Ding a Home Remodeling Project Without Permits?

If you are like lots of homeowners, the idea of making a home remodeling project legit with all kinds of permits obtained from the authorities will often seem like just too much hard work. A home redesign is supposed to be fun. It’s supposed to be about picking out a great new gadgets, tiles and faucets. Who on earth would want to bother with detailed plans and permits in the middle of such exciting times as a home remodeling project can bring you? You could tell yourself that you aren’t doing anything wrong, because you are hiring qualified and licensed professionals to do your house and everything is done to code. Who cares if you don’t have a piece of paper that certifies that everything is to code? Well, you’ll come to regret that line of thinking when you actually come to sell the house. You’ll have to do what lots of other homeowners do – sell the house without ever telling the truth about all the un-permitted remodeling that’s going on.
You will usually get into trouble though if the buyer has a closing agent or if they call in a home inspector. All they would need to do would be to take a look at the deed records or the records with the district. They mention everything about the number of rooms you have. If you construct a second bathroom, whether or not it is done to code, it’s going to really catch everybody’s attention.

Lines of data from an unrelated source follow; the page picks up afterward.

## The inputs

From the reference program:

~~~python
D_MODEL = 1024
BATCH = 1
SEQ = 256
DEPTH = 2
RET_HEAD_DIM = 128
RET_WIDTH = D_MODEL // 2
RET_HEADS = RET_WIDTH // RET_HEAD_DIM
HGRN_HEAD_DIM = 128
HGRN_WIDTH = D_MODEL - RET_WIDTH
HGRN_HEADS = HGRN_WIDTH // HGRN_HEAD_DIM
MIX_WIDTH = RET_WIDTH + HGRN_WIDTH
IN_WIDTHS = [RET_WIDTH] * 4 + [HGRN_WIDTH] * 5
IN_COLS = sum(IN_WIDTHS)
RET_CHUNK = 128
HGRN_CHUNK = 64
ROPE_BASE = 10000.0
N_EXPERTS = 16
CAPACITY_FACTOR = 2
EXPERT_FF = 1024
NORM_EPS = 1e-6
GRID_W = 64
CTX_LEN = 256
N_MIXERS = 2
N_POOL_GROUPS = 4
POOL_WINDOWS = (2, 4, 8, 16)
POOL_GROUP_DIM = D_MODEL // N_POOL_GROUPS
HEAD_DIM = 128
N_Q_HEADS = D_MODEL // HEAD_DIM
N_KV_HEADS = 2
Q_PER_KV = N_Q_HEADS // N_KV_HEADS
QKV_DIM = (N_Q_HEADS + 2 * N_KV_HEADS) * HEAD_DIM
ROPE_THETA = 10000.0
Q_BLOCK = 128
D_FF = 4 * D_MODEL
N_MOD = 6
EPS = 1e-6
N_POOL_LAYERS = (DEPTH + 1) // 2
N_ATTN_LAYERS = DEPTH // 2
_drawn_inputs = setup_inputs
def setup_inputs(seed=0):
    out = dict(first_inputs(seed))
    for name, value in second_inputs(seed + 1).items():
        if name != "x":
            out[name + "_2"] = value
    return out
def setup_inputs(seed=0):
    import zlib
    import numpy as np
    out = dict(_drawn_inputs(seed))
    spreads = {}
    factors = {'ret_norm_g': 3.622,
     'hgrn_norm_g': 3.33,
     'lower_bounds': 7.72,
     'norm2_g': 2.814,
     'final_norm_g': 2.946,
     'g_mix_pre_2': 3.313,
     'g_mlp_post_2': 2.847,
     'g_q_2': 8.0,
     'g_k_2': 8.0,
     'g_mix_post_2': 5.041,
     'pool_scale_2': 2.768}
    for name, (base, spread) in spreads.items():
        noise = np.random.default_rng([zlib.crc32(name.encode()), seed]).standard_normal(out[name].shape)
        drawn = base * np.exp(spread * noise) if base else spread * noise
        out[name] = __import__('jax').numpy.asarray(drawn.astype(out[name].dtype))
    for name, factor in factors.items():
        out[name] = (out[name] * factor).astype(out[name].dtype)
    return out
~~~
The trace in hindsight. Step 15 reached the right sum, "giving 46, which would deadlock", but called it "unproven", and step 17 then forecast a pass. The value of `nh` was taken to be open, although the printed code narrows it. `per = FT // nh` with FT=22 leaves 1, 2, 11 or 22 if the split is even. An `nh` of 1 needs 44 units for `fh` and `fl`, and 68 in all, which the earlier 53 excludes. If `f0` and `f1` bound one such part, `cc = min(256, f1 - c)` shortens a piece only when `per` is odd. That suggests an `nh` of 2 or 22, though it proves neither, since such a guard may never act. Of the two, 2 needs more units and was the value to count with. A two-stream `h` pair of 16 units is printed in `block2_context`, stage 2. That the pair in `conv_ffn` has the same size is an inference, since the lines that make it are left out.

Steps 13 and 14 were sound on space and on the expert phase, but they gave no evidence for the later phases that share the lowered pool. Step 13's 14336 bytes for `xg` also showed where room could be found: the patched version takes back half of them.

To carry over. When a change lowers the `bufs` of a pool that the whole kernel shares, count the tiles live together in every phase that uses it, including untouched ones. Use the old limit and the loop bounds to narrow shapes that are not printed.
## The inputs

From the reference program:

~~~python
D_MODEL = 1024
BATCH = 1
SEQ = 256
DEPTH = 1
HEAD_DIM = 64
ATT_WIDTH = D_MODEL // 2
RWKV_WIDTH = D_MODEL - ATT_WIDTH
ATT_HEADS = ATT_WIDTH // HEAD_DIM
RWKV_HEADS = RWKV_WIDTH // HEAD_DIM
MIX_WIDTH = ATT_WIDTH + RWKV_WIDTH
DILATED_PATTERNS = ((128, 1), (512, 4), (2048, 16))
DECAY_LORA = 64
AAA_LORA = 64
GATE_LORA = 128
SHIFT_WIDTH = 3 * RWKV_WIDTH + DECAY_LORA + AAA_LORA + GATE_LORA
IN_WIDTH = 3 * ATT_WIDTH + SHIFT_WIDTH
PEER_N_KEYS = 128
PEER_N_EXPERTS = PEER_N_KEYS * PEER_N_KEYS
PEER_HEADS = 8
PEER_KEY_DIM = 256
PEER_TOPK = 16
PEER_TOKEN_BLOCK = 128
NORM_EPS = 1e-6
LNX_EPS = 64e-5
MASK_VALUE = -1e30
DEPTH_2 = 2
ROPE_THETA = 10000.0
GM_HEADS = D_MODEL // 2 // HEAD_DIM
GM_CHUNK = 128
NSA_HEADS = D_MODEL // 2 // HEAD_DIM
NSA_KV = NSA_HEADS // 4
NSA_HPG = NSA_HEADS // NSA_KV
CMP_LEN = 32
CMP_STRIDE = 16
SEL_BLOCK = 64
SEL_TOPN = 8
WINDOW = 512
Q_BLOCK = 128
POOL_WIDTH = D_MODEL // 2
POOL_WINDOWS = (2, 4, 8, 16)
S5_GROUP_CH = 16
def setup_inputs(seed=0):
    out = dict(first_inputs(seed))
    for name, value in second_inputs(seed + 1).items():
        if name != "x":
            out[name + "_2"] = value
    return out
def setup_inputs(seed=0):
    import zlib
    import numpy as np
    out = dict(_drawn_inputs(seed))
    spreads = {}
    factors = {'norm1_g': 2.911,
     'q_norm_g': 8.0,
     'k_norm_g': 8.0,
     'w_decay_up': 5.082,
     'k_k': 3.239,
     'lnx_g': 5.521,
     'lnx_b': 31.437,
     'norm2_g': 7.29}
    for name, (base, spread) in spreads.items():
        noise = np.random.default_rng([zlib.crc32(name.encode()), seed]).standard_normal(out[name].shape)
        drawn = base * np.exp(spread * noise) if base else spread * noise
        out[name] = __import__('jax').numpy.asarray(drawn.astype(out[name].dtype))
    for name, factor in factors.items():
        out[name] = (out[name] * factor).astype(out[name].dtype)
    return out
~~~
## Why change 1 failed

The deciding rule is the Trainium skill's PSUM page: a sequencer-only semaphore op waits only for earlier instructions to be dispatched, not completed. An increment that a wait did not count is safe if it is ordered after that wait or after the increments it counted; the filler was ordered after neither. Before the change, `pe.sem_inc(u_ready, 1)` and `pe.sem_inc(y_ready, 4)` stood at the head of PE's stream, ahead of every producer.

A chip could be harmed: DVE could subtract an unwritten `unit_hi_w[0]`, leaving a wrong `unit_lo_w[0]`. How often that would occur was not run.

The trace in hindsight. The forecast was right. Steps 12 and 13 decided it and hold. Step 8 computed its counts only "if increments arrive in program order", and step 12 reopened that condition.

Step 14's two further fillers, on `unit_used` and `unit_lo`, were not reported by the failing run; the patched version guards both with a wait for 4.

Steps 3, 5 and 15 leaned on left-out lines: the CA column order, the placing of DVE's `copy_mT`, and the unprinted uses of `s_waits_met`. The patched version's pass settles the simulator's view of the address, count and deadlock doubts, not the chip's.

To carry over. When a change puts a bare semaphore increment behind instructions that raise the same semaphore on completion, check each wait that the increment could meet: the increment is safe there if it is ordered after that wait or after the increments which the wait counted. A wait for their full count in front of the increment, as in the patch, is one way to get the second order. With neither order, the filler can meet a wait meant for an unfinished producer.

Now you could just stay silent and hope that no one should mind since there are no code violations on the official records. But the peace of mind you get with knowing that everything is above board can be hard to put the price on.
There really should be no need to be so stealthy about your home remodeling project. Coming clean and making everything legit doesn’t have to be expensive or troublesome. The government departments that you’ll need to come clean to are usually very understanding. If you happen to live in a district that’s particularly cash starved though, you might find that they can be sticklers for the rules and can impose fines.
And yet, the fines are usually no more than twice what you would have paid for the permit itself. But if the buyer of your home decided to sue you for unauthorized work, you could potentially be out a great deal of money. Paying twice what you ordinarily would for a permit is far cheaper. Anyway, even if you’re not selling the house, your home insurance people, should you ever put in a claim, will find unauthorized construction the perfect excuse to get out of paying you.
Just think about it – if you could turn everything legitimate, you could really push all of the new stuff you’ve added, in the advertisements. You get a better price. It could just be worth it.